(EXERCISE) Scan the data below for the string "needs". Copy every line where it appears.
+++ DATA FOR THIS EXERCISE
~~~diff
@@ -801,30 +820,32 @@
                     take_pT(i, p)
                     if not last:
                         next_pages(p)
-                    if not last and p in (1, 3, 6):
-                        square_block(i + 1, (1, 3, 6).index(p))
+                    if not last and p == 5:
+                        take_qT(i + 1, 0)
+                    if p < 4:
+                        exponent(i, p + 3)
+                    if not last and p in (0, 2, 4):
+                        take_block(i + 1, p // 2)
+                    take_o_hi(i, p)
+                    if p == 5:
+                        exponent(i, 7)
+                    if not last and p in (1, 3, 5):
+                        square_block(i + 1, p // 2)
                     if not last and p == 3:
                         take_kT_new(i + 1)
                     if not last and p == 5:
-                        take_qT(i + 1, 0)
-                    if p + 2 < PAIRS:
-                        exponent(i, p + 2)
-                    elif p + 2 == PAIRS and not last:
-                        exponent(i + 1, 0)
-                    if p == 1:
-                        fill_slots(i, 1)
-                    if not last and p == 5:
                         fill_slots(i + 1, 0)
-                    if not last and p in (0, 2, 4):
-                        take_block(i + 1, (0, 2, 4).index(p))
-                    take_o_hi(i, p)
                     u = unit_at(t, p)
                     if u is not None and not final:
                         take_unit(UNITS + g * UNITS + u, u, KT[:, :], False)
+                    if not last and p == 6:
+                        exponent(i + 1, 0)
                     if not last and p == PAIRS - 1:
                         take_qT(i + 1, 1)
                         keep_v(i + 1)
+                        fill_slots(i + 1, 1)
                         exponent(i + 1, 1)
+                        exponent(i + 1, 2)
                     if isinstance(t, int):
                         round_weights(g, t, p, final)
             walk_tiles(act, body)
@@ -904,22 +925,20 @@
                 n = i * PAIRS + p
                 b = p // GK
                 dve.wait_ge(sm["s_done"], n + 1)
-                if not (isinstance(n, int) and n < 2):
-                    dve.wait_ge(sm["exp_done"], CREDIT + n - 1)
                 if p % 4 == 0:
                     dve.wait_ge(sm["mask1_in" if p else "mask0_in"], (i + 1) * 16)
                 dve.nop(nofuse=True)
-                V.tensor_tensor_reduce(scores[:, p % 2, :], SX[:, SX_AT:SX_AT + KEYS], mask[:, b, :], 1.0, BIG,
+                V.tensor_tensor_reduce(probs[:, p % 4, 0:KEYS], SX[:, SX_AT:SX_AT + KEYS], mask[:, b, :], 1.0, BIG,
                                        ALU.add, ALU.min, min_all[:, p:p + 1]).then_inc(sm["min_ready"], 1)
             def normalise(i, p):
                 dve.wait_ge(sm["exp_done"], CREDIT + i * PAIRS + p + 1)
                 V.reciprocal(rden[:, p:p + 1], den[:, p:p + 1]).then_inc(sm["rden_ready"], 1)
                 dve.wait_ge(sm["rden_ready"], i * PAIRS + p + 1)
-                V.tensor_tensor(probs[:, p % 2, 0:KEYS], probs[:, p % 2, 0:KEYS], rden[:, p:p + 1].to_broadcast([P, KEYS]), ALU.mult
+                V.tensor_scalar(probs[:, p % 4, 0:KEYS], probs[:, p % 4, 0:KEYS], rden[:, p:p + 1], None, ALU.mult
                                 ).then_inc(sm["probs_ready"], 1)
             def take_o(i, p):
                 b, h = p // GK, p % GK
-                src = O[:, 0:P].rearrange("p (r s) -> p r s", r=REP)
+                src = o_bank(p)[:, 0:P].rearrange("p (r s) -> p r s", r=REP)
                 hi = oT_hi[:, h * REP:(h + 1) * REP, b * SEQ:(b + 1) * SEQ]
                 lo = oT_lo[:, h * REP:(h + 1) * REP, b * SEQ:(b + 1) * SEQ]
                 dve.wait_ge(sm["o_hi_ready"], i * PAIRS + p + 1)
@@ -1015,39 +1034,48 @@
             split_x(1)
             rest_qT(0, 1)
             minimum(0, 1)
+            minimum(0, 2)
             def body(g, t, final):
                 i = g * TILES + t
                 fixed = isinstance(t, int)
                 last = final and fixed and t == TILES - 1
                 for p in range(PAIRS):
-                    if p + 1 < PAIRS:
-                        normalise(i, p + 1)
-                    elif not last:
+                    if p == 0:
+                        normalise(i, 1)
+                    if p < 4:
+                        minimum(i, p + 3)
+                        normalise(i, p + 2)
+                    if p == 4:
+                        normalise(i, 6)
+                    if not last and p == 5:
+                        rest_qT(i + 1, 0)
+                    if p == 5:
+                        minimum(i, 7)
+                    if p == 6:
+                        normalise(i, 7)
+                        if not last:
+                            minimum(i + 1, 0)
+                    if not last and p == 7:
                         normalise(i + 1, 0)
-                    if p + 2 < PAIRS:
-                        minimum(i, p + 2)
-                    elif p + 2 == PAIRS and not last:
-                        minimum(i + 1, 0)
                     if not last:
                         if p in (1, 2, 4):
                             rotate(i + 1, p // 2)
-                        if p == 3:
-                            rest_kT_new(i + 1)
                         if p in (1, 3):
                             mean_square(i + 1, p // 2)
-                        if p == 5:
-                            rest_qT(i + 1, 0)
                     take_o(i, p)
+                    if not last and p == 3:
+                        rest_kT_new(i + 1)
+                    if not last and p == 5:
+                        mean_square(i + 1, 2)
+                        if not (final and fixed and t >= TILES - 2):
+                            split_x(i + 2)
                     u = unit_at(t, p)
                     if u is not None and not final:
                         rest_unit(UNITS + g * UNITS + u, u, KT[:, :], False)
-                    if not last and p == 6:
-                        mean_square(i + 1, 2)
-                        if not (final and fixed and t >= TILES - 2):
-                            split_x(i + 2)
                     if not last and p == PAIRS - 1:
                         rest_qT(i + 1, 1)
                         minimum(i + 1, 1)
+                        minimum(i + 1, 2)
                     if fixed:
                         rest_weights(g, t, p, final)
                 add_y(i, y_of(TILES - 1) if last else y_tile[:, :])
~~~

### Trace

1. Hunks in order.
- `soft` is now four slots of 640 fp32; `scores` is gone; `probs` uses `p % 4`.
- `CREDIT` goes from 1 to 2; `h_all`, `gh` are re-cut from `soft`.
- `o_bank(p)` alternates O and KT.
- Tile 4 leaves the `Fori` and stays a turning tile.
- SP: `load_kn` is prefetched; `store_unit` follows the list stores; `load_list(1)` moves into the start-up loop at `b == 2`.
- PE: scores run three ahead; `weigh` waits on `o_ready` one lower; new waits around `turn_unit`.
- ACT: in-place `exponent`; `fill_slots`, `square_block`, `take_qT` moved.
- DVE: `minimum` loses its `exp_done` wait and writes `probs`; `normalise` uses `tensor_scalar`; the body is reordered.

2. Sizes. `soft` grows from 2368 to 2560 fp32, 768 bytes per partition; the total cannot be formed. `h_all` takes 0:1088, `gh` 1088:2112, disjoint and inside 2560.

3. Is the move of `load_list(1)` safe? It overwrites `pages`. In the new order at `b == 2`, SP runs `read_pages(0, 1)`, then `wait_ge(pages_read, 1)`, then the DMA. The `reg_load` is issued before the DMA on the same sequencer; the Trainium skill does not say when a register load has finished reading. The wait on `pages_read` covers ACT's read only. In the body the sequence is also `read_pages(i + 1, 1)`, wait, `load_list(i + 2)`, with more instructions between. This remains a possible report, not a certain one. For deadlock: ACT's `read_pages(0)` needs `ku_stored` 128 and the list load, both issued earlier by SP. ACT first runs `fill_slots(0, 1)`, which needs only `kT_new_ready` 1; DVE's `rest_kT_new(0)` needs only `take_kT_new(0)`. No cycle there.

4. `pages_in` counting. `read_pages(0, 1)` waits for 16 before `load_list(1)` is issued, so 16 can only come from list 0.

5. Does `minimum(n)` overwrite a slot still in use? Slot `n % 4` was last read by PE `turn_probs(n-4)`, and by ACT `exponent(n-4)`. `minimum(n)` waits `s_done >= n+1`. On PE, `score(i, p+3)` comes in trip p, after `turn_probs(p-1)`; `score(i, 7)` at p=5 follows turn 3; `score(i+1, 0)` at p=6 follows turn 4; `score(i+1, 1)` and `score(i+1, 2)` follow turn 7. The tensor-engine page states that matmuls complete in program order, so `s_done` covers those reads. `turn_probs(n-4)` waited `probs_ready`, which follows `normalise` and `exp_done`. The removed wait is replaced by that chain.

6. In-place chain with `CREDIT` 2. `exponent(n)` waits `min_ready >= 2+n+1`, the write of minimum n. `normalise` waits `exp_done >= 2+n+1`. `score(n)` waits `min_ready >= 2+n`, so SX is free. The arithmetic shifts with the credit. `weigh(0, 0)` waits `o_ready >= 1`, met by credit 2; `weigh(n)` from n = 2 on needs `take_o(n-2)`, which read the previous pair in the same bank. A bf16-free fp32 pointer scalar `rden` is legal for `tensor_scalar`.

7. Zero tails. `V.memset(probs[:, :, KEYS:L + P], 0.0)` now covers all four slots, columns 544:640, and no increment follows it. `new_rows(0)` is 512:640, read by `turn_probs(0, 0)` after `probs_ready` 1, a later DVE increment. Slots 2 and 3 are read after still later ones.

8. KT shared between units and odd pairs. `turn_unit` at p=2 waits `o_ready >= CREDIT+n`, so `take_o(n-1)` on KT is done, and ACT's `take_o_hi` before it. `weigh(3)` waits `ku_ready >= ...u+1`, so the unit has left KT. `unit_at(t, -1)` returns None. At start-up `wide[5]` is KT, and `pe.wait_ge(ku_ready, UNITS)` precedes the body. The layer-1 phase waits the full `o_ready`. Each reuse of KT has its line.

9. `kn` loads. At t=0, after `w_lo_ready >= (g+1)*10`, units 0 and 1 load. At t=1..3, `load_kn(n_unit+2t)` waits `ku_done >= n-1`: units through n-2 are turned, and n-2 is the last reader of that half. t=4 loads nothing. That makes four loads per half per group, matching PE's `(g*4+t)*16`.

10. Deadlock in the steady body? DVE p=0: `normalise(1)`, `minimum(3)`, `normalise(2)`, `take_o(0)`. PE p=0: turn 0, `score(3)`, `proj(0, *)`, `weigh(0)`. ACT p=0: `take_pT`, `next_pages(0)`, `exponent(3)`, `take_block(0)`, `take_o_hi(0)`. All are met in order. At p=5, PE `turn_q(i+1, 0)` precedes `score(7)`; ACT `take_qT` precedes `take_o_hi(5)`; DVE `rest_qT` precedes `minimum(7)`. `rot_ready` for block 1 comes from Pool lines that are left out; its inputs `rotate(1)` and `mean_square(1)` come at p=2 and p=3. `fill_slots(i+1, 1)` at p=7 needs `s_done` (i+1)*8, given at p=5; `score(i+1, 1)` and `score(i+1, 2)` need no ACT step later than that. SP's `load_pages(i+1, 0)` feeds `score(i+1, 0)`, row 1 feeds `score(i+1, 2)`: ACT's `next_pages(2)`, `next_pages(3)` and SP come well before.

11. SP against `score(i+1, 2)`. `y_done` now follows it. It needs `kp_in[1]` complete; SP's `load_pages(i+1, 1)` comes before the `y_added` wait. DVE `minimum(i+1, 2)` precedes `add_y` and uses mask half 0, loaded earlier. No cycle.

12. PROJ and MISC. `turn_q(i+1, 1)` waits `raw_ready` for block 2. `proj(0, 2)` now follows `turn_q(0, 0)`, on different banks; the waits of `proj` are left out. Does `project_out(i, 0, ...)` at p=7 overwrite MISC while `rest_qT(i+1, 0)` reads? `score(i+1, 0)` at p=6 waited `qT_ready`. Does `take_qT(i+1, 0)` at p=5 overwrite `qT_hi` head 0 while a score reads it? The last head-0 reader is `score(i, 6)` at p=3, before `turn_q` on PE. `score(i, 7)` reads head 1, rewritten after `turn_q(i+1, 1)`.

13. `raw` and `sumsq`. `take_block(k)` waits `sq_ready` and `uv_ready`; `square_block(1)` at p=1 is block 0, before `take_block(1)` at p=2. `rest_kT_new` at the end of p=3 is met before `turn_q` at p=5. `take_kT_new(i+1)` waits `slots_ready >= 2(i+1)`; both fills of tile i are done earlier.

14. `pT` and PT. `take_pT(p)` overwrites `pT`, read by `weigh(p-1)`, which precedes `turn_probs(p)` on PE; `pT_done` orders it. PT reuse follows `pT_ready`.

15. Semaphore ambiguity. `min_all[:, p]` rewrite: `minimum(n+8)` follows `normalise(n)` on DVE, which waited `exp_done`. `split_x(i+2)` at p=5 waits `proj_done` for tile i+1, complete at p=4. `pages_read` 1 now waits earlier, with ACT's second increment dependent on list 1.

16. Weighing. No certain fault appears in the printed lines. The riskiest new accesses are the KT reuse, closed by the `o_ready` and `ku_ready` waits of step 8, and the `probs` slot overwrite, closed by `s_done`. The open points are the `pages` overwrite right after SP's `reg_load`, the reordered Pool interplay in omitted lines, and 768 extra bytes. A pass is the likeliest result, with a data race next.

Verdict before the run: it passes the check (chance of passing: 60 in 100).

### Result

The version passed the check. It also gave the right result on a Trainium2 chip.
++++++
(SOLUTION TO THIS EXERCISE)
3. Is the move of `load_list(1)` safe? It overwrites `pages`. In the new order at `b == 2`, SP runs `read_pages(0, 1)`, then `wait_ge(pages_read, 1)`, then the DMA. The `reg_load` is issued before the DMA on the same sequencer; the Trainium skill does not say when a register load has finished reading. The wait on `pages_read` covers ACT's read only. In the body the sequence is also `read_pages(i + 1, 1)`, wait, `load_list(i + 2)`, with more instructions between. This remains a possible report, not a certain one. For deadlock: ACT's `read_pages(0)` needs `ku_stored` 128 and the list load, both issued earlier by SP. ACT first runs `fill_slots(0, 1)`, which needs only `kT_new_ready` 1; DVE's `rest_kT_new(0)` needs only `take_kT_new(0)`. No cycle there.
6. In-place chain with `CREDIT` 2. `exponent(n)` waits `min_ready >= 2+n+1`, the write of minimum n. `normalise` waits `exp_done >= 2+n+1`. `score(n)` waits `min_ready >= 2+n`, so SX is free. The arithmetic shifts with the credit. `weigh(0, 0)` waits `o_ready >= 1`, met by credit 2; `weigh(n)` from n = 2 on needs `take_o(n-2)`, which read the previous pair in the same bank. A bf16-free fp32 pointer scalar `rden` is legal for `tensor_scalar`.
10. Deadlock in the steady body? DVE p=0: `normalise(1)`, `minimum(3)`, `normalise(2)`, `take_o(0)`. PE p=0: turn 0, `score(3)`, `proj(0, *)`, `weigh(0)`. ACT p=0: `take_pT`, `next_pages(0)`, `exponent(3)`, `take_block(0)`, `take_o_hi(0)`. All are met in order. At p=5, PE `turn_q(i+1, 0)` precedes `score(7)`; ACT `take_qT` precedes `take_o_hi(5)`; DVE `rest_qT` precedes `minimum(7)`. `rot_ready` for block 1 comes from Pool lines that are left out; its inputs `rotate(1)` and `mean_square(1)` come at p=2 and p=3. `fill_slots(i+1, 1)` at p=7 needs `s_done` (i+1)*8, given at p=5; `score(i+1, 1)` and `score(i+1, 2)` need no ACT step later than that. SP's `load_pages(i+1, 0)` feeds `score(i+1, 0)`, row 1 feeds `score(i+1, 2)`: ACT's `next_pages(2)`, `next_pages(3)` and SP come well before.
11. SP against `score(i+1, 2)`. `y_done` now follows it. It needs `kp_in[1]` complete; SP's `load_pages(i+1, 1)` comes before the `y_added` wait. DVE `minimum(i+1, 2)` precedes `add_y` and uses mask half 0, loaded earlier. No cycle.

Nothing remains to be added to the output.